Then on Sunday, the F-35 program received a bit of good news when Israel approved the purchase of an additional 17 jets.
While the United States intends to buy the majority of the F-35s, the program also has a number of key allies that have committed to purchasing the plane. The scale of their purchases is more than a symbol of their confidence in a program that for years had been beset by cost overruns and delays; it is important in helping keeping the cost of the plane down. The more F-35s that are produced, the less expensive they become.
For years, the $400 billion F-35 program was one of the Pentagon’s most troubled. After cost overruns and delays, it has been more stable in the past few years. But as the last few weeks show, drama is inherent in such a high-stakes procurement that involves three of the Pentagon’s military services, several international partners and the world’s largest defense contractor.
Over the past month, there were also twists and turns in the relationship between the Pentagon and Bethesda-based Lockheed, its biggest supplier. After the two sides had been unable to reach an agreement on the price of the latest batch of aircraft, the Pentagon invoked a provision that allowed it to unilaterally execute the contract, setting the price at its last offer.
At $6.1 billion for 57 planes, the deal represented a 3.7 percent price decrease from the previous batch of planes purchased by the Pentagon. But the tension was almost immediately apparent. After the Pentagon proclaimed it was a “fair and reasonable deal,” Lockheed said that it was “disappointed” and that the contract was “not mutually agreed upon.”
But last week, the Pentagon awarded Lockheed a nearly $1.3 billion payment to help the contractor continue production of the next batch of aircraft. That contract could be worth as much as $7.2 billion for 90 aircraft, the largest buy yet.
The flurry of activity is emblematic of how the program “continues to grow and expand,” said Joe DellaVedova, a spokesman for the Pentagon’s F-35 Joint Program Office.
Preparations are being made to ramp up production. The Pentagon has declared that two of the three versions of the planes — the Air Force and Marine Corps variants — are ready for combat. The aircraft recently completed tests on the West Coast. And early next year, the Marine Corps plans to deploy its version of the F-35, which can land vertically and take off on a short runway, to Japan.
Israel’s decision to buy 17 more is a boon, and Lockheed is expected to deliver the first two of its fighter jets early next year.
The news from Canada, however, was a setback. The country had planned to purchase the F-35 but changed course after an auditor general’s report suggested that the Canadian government misled Parliament, saying the costs would be higher than had been stated. During his campaign, Prime Minister Justin Trudeau said the country could find an aircraft that was more affordable.

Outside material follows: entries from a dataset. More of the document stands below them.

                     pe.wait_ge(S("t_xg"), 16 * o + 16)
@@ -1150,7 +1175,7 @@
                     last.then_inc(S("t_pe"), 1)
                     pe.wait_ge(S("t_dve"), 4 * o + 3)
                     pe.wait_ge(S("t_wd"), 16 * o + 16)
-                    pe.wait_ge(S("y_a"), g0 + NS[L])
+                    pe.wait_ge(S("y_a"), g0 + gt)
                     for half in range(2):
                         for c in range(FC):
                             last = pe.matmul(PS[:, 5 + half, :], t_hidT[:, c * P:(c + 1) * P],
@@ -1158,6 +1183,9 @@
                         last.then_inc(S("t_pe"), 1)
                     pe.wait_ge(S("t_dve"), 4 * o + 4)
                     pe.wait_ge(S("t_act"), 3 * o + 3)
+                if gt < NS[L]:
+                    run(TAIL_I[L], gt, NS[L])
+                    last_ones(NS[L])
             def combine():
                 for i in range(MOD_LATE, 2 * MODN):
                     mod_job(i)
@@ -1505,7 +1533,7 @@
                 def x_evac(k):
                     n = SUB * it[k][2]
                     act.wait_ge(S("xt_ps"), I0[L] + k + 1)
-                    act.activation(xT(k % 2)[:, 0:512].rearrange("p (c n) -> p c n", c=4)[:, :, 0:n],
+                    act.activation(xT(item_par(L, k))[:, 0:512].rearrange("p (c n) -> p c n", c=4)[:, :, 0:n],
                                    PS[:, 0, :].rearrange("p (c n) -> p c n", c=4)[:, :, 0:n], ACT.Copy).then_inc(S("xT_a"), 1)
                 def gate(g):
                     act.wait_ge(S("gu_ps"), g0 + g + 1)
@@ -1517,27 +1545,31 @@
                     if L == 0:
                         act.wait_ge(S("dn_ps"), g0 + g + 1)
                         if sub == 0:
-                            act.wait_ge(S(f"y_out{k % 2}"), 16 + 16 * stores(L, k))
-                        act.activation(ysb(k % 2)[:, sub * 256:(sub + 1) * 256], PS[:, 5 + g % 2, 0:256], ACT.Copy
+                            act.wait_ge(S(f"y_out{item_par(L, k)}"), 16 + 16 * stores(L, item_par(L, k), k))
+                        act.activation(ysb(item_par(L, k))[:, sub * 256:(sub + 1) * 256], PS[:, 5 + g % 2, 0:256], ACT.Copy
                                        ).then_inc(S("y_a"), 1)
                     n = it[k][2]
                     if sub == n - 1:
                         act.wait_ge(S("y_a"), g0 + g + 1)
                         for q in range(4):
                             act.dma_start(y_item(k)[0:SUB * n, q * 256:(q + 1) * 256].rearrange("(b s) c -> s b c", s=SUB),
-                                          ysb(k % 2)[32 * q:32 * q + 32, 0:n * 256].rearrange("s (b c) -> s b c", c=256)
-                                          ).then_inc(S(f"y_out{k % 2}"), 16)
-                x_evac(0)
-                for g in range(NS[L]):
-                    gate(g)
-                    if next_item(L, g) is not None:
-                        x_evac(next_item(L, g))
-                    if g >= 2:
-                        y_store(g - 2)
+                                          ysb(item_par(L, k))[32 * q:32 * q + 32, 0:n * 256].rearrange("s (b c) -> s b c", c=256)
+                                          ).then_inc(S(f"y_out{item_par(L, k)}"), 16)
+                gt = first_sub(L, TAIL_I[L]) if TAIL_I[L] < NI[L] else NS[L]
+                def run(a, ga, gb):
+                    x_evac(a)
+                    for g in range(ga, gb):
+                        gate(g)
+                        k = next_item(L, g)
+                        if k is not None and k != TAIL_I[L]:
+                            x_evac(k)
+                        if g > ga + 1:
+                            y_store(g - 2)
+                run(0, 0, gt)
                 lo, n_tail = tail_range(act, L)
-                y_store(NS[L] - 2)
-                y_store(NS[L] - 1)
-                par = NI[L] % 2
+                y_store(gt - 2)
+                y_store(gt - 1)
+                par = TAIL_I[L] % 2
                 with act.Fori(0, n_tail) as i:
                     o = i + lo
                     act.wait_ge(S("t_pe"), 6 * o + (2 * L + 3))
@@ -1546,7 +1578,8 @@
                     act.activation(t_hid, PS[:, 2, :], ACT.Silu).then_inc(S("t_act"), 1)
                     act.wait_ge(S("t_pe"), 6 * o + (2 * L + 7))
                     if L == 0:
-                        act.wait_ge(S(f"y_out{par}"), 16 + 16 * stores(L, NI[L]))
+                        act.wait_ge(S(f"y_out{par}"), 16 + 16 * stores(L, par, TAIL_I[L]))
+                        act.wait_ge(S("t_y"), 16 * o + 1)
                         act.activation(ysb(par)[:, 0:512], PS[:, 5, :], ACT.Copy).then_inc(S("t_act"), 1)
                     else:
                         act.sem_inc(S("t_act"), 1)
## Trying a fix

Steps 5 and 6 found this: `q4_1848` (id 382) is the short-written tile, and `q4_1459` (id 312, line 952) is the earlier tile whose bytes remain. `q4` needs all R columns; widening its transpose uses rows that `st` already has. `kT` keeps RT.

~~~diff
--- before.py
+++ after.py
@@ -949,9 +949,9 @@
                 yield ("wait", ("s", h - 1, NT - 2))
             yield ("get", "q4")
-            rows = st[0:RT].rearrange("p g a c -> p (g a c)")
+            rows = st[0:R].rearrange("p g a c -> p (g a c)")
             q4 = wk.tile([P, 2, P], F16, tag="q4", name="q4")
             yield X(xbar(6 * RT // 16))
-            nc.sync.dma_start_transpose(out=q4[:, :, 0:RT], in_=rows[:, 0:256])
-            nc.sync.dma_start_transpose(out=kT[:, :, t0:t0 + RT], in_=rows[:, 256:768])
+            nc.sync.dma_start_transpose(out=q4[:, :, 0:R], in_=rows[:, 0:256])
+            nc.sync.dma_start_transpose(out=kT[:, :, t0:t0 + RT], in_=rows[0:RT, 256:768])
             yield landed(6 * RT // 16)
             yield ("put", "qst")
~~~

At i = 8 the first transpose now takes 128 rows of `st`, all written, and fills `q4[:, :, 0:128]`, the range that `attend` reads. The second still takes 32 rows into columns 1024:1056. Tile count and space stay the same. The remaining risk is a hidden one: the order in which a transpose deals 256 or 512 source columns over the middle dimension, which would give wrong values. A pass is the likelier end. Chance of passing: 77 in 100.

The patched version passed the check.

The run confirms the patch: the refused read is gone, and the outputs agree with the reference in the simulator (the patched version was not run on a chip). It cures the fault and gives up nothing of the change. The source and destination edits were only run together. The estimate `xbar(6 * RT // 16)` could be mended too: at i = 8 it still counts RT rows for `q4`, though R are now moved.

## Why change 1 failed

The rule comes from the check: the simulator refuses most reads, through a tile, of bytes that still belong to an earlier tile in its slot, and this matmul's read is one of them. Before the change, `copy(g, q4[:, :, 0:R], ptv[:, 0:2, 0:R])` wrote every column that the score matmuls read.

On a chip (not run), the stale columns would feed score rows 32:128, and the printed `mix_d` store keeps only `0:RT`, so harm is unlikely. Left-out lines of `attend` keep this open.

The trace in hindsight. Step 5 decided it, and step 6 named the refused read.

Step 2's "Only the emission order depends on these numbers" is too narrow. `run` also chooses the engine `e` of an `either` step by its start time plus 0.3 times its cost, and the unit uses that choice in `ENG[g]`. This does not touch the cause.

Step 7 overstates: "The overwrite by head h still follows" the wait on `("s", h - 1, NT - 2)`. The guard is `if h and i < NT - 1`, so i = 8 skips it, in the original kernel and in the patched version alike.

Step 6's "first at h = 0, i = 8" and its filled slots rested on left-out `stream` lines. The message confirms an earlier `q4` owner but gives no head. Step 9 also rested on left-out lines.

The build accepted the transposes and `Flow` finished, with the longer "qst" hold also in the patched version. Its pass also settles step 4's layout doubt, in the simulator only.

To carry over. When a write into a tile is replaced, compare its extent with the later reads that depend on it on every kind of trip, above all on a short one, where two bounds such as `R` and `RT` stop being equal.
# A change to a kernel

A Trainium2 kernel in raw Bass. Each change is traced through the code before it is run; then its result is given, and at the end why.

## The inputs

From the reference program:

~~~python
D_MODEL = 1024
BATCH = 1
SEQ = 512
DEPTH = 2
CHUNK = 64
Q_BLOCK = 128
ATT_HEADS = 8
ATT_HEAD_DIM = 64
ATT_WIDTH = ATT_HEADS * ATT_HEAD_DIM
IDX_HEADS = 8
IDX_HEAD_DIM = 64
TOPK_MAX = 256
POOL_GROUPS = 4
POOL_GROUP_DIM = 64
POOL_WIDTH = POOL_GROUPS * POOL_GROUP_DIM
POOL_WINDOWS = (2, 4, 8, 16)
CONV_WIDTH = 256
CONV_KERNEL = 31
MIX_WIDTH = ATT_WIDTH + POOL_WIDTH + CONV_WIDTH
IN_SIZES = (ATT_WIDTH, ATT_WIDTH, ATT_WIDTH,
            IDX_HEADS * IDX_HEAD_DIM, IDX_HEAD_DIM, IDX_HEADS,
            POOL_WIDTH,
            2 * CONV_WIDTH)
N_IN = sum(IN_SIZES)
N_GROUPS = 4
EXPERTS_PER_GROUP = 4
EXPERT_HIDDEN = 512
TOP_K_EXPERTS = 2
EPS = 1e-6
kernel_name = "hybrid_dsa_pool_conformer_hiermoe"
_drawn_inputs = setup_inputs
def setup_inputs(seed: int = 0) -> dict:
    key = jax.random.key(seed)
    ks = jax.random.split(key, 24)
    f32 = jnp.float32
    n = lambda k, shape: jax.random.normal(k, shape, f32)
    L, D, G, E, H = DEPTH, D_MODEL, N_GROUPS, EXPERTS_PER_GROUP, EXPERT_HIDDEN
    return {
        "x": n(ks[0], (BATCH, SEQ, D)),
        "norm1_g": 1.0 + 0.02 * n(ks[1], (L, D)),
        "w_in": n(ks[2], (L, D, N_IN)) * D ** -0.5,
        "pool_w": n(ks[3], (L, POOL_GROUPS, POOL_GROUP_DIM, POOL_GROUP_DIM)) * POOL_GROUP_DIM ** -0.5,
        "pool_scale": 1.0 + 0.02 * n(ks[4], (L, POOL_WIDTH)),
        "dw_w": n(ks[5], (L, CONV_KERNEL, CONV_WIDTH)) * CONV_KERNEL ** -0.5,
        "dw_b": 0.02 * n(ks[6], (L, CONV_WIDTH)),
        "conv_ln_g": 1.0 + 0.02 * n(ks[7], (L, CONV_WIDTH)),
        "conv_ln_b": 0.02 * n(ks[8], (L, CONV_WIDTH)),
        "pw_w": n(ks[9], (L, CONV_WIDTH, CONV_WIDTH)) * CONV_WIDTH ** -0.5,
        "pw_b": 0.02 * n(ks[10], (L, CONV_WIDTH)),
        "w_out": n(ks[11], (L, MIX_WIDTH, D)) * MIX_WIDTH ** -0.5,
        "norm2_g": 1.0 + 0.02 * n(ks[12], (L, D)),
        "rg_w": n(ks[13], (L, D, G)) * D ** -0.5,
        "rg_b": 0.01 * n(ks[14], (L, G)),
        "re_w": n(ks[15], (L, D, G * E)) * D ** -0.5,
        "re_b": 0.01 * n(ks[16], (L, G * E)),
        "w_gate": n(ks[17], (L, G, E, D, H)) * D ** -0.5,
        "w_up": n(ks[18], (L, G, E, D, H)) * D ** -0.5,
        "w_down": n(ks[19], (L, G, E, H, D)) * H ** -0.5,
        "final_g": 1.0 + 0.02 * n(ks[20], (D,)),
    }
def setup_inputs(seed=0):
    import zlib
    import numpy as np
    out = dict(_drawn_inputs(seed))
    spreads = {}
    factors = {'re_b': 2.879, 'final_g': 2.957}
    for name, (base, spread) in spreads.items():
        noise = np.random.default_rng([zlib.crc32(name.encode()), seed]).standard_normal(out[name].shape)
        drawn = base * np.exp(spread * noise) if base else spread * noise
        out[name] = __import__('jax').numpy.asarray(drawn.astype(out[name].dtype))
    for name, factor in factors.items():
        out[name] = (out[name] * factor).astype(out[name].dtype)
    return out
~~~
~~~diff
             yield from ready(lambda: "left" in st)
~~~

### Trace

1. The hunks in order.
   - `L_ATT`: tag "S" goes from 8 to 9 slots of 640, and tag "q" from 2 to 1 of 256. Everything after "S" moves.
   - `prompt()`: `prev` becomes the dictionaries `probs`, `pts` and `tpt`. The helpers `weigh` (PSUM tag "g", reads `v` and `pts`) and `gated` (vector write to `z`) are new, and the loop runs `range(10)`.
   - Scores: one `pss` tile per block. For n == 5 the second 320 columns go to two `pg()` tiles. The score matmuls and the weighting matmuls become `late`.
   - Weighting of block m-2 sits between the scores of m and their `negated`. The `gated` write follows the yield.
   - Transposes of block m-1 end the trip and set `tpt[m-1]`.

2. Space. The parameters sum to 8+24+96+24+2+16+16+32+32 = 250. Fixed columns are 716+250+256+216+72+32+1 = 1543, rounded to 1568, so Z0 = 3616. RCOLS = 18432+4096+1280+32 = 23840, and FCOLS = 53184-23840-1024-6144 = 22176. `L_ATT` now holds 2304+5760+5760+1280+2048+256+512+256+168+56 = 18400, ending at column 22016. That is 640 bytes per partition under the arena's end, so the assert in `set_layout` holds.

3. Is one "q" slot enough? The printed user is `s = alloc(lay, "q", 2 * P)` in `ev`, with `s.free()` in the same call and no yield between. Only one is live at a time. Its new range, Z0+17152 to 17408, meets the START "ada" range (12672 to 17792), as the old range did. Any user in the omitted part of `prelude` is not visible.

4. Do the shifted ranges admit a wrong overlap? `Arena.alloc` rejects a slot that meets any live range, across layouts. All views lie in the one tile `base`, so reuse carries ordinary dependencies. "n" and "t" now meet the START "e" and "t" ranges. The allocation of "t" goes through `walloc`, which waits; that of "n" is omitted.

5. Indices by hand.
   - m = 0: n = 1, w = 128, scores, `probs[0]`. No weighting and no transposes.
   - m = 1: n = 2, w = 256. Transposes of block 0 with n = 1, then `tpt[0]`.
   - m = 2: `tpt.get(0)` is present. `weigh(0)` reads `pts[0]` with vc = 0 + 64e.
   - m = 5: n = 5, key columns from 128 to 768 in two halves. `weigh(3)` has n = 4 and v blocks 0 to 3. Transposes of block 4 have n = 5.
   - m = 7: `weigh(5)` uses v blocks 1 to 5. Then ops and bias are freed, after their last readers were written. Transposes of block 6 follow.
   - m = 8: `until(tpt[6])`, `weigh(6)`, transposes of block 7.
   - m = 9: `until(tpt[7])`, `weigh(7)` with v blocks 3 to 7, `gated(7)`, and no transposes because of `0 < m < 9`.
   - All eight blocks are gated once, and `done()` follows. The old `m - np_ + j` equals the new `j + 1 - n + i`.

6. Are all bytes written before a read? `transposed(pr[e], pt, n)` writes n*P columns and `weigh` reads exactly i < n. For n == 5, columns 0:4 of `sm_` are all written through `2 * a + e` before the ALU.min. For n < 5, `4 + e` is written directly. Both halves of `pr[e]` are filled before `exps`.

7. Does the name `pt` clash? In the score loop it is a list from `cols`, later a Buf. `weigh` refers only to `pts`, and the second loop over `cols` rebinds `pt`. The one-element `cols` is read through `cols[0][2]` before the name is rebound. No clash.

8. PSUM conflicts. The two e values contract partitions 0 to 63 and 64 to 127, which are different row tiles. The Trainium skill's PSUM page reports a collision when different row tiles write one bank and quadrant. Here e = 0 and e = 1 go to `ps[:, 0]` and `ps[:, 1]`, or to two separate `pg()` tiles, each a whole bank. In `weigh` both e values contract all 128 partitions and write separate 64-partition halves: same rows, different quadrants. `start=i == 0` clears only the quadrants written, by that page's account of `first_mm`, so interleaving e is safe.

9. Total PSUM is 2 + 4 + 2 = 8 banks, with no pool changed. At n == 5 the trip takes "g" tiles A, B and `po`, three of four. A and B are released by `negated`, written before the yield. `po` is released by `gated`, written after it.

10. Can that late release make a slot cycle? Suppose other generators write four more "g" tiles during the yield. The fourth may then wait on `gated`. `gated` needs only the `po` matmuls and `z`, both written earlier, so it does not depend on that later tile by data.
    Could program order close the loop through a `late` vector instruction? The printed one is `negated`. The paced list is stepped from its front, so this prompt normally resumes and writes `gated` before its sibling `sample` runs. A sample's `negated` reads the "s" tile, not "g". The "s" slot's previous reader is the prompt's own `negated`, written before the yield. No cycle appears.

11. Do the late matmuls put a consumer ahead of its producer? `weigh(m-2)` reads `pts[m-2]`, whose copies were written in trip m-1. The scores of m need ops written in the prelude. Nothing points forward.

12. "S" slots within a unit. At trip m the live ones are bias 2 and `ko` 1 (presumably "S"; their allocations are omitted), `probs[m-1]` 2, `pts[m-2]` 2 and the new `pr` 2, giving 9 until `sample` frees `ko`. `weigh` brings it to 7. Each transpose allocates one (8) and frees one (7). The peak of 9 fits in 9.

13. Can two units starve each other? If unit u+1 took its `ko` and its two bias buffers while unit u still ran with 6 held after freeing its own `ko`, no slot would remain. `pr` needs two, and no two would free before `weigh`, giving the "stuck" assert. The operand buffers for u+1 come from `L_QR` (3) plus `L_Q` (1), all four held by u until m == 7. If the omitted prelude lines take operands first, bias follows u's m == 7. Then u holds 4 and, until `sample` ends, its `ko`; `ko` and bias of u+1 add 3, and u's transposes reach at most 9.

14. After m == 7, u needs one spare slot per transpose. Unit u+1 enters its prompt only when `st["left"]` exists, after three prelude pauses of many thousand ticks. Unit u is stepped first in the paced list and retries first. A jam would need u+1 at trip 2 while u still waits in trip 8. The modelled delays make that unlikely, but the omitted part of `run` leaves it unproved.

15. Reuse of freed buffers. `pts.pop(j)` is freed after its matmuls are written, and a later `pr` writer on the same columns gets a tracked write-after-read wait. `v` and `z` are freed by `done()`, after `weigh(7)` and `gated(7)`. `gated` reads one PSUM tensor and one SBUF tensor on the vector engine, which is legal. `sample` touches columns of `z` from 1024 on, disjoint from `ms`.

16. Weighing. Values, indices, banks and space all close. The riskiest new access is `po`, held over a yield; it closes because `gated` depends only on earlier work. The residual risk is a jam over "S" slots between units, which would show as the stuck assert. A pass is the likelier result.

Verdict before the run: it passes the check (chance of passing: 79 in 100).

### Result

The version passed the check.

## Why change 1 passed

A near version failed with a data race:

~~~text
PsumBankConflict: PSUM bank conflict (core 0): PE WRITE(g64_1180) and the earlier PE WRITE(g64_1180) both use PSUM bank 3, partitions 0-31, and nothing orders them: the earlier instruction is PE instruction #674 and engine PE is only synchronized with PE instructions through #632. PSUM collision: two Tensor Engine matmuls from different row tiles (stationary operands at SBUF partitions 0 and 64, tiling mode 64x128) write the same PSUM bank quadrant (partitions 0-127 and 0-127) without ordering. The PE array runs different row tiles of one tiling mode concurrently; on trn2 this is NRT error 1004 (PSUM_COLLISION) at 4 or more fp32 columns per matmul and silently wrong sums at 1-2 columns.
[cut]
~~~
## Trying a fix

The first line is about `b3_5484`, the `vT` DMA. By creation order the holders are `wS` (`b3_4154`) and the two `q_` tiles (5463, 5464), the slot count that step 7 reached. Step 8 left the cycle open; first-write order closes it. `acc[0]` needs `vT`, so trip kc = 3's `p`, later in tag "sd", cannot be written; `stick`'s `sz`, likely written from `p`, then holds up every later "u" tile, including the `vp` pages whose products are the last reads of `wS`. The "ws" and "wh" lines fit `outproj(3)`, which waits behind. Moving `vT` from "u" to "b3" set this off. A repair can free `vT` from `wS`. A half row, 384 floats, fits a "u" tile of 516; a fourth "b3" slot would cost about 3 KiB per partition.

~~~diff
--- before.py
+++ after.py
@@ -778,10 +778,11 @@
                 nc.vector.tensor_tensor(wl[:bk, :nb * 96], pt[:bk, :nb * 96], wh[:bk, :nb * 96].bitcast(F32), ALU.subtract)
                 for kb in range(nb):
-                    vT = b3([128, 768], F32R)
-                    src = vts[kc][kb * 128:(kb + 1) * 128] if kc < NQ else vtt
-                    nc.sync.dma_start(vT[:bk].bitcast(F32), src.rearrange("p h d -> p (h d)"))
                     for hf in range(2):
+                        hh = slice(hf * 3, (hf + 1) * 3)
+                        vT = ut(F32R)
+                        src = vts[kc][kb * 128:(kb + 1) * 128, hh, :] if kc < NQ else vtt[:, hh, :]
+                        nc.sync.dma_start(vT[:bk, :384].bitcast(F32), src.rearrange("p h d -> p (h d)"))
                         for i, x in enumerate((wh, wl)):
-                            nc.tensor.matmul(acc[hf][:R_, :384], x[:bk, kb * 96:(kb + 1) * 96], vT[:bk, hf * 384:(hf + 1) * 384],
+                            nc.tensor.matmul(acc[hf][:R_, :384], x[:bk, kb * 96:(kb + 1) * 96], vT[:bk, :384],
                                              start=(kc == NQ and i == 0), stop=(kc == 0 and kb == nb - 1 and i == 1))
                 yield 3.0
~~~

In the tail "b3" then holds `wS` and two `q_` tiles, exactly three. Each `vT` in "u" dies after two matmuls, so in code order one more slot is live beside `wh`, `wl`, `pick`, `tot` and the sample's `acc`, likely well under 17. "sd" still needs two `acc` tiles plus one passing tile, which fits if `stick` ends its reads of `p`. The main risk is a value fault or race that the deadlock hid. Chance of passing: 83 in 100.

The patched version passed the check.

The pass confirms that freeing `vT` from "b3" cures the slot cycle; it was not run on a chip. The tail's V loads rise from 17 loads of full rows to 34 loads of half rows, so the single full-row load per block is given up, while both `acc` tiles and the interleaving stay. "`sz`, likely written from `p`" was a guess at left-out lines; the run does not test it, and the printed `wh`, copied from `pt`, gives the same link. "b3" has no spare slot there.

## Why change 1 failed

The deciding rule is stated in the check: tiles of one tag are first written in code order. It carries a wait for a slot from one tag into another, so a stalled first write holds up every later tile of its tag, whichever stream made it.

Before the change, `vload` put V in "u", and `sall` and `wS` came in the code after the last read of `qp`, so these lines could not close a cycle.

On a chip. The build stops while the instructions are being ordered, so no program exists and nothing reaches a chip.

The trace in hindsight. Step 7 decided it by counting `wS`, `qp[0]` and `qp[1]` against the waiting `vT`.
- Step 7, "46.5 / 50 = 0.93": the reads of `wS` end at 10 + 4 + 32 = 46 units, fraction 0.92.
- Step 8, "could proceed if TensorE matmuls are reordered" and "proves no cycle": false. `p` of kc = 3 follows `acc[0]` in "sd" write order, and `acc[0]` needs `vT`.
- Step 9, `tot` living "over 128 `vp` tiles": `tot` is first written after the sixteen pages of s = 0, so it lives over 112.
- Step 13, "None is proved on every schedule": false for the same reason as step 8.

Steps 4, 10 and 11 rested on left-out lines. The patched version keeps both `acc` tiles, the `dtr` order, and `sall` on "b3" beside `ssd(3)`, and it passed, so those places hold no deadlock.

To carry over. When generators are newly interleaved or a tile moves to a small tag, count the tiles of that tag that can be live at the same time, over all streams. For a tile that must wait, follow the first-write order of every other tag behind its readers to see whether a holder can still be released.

Now Canada plans to hold a competition to replace its fleet. Boeing has waged an intense lobbying campaign in the country to convince it to buy more Super Hornets.
But Lockheed isn’t giving up.
“Although disappointed with this decision, we remain confident the F-35 is the best solution to meet Canada’s operational requirements at the most affordable price,” the company said in a statement. “The F-35 has proven in all competitions to be lower in cost than 4th generation competitors. The F-35 is combat ready and available today to meet Canada’s needs for the next 40 years.”